Pelo menos 57 países membros da OMC co-patrocinaram o projeto, e outros 50 o apoiaram. O Brasil não. Na reunião de janeiro, ficou em silêncio; em março, nosso representante bradou explicitamente contra, afirmando que o Trips já permite o chamado “licenciamento compulsório” em casos de emergência e que a proposta da Índia e África do Sul é ampla demais. O governo deve se alinhar à chamada “terceira via”, uma proposta apresentada pela OMC para resolver o impasse que prevê mecanismos voluntários. Afrouxa, mas não resolve. Os interesses das corporações farmacêuticas continuarão prevalecendo: são elas que determinam as condições, escopo e as empresas aptas a serem licenciadas.

Segundo Bermudez, existem hoje no mundo mais de 2 mil solicitações de patentes de medicamentos relacionados com a pandemia. Se qualquer uma delas for aprovada, seríamos obrigados a comprar do detentor das patentes pelo preço que ele determinasse – um processo, além de caro, também demorado e cheio de etapas.

Se aprovado agora, os projetos de lei já poderiam permitir que o Brasil importasse e, ao mesmo tempo, produzisse tecnologias que hoje são protegidas.

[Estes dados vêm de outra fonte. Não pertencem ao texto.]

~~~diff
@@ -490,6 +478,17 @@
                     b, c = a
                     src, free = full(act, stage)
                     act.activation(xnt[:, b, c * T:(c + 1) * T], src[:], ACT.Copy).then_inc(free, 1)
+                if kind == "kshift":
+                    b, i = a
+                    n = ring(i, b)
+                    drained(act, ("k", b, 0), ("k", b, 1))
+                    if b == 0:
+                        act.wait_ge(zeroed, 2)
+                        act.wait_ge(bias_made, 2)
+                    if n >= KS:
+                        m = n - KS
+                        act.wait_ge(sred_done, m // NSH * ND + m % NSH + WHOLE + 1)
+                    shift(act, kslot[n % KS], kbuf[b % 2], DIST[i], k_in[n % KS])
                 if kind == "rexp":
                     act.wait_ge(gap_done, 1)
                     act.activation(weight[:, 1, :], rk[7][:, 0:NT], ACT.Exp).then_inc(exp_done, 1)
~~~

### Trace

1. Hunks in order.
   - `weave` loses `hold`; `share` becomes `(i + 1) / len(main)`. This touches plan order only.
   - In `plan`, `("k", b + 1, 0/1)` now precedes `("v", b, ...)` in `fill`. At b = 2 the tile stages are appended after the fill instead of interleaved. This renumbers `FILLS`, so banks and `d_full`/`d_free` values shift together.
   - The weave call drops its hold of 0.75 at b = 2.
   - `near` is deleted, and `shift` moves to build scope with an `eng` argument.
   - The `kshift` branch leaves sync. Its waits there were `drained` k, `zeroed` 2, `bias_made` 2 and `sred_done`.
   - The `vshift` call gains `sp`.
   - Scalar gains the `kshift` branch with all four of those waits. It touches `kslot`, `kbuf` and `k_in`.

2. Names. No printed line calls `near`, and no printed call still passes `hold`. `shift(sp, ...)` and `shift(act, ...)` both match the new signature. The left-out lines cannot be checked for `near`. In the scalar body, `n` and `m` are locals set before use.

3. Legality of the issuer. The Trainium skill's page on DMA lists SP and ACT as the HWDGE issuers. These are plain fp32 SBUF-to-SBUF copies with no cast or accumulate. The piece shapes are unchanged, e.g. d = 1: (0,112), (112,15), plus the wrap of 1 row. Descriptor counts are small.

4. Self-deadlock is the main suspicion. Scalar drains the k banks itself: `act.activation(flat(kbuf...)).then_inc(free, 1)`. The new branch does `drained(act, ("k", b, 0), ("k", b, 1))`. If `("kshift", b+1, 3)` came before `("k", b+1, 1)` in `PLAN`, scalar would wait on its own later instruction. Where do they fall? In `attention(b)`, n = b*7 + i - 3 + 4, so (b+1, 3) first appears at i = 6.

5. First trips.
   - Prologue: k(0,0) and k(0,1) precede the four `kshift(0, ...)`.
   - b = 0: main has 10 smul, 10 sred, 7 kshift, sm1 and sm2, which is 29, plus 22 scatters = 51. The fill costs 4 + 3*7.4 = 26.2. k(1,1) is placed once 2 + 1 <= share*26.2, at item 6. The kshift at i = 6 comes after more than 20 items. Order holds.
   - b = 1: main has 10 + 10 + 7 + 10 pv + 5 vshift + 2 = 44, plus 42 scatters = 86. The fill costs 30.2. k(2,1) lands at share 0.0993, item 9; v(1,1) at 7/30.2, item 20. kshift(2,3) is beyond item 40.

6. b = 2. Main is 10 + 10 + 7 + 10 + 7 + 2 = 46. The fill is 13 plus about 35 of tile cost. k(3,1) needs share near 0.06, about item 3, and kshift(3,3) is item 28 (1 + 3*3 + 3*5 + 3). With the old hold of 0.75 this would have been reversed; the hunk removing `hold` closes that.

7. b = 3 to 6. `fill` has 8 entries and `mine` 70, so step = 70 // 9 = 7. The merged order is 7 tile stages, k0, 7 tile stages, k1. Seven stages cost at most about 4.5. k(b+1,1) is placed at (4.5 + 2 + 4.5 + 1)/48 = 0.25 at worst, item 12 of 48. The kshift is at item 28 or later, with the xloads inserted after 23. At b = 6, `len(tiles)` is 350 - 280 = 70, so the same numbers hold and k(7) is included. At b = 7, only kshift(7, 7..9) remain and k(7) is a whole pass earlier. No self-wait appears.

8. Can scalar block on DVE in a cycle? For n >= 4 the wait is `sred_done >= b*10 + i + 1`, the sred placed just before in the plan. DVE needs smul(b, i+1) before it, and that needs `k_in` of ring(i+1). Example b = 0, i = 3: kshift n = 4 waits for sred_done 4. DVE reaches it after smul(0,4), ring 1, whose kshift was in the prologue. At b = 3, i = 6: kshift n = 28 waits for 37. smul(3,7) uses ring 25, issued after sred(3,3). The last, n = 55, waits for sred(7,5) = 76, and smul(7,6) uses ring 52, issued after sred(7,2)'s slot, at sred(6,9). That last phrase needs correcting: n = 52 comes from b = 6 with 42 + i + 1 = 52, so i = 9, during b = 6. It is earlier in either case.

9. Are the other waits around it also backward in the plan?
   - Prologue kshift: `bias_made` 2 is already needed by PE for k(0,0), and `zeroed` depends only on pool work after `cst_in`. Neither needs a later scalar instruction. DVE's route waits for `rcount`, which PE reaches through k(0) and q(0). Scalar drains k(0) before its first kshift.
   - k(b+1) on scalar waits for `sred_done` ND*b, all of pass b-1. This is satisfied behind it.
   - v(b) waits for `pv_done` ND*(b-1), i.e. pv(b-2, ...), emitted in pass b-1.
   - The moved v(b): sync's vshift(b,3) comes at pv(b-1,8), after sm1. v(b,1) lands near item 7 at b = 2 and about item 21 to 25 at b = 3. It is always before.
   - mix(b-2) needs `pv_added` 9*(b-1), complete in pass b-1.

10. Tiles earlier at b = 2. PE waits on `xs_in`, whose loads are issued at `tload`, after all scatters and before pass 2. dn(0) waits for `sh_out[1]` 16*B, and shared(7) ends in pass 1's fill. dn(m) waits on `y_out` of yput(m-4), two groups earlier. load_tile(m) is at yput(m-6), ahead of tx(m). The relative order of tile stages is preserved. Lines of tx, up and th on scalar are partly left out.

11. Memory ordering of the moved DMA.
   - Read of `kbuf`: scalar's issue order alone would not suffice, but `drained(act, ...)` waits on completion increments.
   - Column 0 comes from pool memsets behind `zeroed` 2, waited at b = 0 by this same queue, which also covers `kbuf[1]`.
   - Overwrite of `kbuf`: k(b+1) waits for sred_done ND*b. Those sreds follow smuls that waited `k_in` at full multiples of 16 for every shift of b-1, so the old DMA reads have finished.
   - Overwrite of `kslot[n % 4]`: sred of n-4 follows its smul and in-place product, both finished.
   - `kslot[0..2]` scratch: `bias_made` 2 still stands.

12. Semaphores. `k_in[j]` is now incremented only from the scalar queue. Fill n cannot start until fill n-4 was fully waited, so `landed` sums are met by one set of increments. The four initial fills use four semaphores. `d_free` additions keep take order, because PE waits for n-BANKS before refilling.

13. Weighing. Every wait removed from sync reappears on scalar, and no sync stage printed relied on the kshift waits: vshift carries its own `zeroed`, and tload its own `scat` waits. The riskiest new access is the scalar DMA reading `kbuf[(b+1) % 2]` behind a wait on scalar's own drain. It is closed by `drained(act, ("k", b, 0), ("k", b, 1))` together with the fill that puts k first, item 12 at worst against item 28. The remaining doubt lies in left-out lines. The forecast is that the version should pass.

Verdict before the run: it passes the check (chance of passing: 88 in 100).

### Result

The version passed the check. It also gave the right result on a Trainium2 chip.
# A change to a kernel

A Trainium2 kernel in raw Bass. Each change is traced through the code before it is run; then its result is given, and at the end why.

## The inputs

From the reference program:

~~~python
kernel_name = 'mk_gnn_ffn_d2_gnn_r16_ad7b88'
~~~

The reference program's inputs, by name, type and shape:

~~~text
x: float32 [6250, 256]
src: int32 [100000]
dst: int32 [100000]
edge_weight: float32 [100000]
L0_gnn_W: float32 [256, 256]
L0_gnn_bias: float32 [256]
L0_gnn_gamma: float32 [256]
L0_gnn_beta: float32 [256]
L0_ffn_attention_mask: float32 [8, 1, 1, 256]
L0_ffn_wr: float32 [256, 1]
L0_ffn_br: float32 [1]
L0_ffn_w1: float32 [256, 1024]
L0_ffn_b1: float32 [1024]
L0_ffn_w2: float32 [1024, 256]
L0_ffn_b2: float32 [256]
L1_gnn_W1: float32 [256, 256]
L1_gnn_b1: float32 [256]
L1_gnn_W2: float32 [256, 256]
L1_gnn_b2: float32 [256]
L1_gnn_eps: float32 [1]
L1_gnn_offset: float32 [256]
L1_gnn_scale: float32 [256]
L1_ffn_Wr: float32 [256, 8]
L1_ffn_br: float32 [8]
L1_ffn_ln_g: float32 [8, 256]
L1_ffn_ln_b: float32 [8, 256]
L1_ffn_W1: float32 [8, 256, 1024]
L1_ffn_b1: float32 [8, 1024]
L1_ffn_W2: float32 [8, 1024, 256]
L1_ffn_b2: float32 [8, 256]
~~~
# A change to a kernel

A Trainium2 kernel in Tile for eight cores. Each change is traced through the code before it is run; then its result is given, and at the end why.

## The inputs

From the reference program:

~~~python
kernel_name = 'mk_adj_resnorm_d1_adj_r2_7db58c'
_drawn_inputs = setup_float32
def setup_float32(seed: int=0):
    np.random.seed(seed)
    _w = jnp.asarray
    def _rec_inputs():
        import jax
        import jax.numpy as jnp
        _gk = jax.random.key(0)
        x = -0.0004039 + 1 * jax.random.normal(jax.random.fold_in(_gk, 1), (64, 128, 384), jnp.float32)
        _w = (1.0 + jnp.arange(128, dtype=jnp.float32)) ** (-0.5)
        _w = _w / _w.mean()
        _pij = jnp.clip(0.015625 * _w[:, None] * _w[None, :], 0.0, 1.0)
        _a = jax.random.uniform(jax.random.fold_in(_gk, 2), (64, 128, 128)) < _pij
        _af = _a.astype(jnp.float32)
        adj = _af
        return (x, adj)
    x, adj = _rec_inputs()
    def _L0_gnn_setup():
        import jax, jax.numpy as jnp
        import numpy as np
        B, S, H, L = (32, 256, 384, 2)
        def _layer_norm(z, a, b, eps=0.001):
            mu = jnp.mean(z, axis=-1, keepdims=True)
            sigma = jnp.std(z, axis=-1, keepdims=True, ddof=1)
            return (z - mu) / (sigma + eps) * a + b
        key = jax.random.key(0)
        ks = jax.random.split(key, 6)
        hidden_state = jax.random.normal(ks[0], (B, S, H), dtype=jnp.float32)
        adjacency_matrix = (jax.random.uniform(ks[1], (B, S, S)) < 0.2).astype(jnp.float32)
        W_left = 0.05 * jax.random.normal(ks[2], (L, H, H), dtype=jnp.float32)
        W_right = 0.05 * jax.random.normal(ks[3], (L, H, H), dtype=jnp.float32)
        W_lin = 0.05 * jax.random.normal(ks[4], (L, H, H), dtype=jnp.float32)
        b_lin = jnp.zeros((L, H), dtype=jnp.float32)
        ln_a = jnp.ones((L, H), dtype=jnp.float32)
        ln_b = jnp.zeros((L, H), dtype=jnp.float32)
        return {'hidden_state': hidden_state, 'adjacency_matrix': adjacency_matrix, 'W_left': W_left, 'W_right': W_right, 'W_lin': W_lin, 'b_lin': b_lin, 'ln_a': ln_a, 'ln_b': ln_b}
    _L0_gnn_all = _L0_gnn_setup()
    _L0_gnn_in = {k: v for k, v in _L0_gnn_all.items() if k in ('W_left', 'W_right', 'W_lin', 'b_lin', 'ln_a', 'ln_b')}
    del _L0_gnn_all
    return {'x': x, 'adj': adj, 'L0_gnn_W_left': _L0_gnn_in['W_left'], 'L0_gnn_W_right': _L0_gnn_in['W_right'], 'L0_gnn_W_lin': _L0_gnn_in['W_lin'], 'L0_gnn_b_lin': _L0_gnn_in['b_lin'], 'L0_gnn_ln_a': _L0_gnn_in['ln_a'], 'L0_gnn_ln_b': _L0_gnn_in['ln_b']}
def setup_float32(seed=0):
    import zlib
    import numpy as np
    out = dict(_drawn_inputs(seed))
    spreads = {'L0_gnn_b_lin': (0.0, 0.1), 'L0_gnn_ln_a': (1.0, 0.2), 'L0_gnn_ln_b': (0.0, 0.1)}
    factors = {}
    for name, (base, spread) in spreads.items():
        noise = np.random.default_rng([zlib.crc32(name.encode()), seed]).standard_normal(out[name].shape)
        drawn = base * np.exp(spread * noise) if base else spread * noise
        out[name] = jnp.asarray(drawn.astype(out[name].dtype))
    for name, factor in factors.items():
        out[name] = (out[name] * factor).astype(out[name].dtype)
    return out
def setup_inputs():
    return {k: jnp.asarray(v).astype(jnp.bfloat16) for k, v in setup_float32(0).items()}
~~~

Os efeitos poderiam ser imediatos: “no caso das vacinas para covid-19, o Brasil poderia trazer para o território nacional a produção de vacinas de maior reprodutibilidade e menor complexidade”, diz Bermudez. Ele afirma “não ter dúvidas” de que o licenciamento compulsório facilitaria a concorrência e acesso a esses produtos. “Estaremos priorizando a vida antes dos interesses comerciais”.

Uma série de ritos de tramitação de projetos de lei precisa ser acelerada para que as propostas sejam aprovadas em tempo hábil para surtir efeito na vacinação dos brasileiros. Embora os dois tenham entrado na pauta, nenhum deles foi considerado urgente pela presidência das casas. Sem isso, o processo de discussão pode se arrastar por meses. É por isso que, nesta semana, o Legislativo vai mostrar se está disposto a peitar o poderoso lobby farmacêutico. O governo federal já mostrou que não.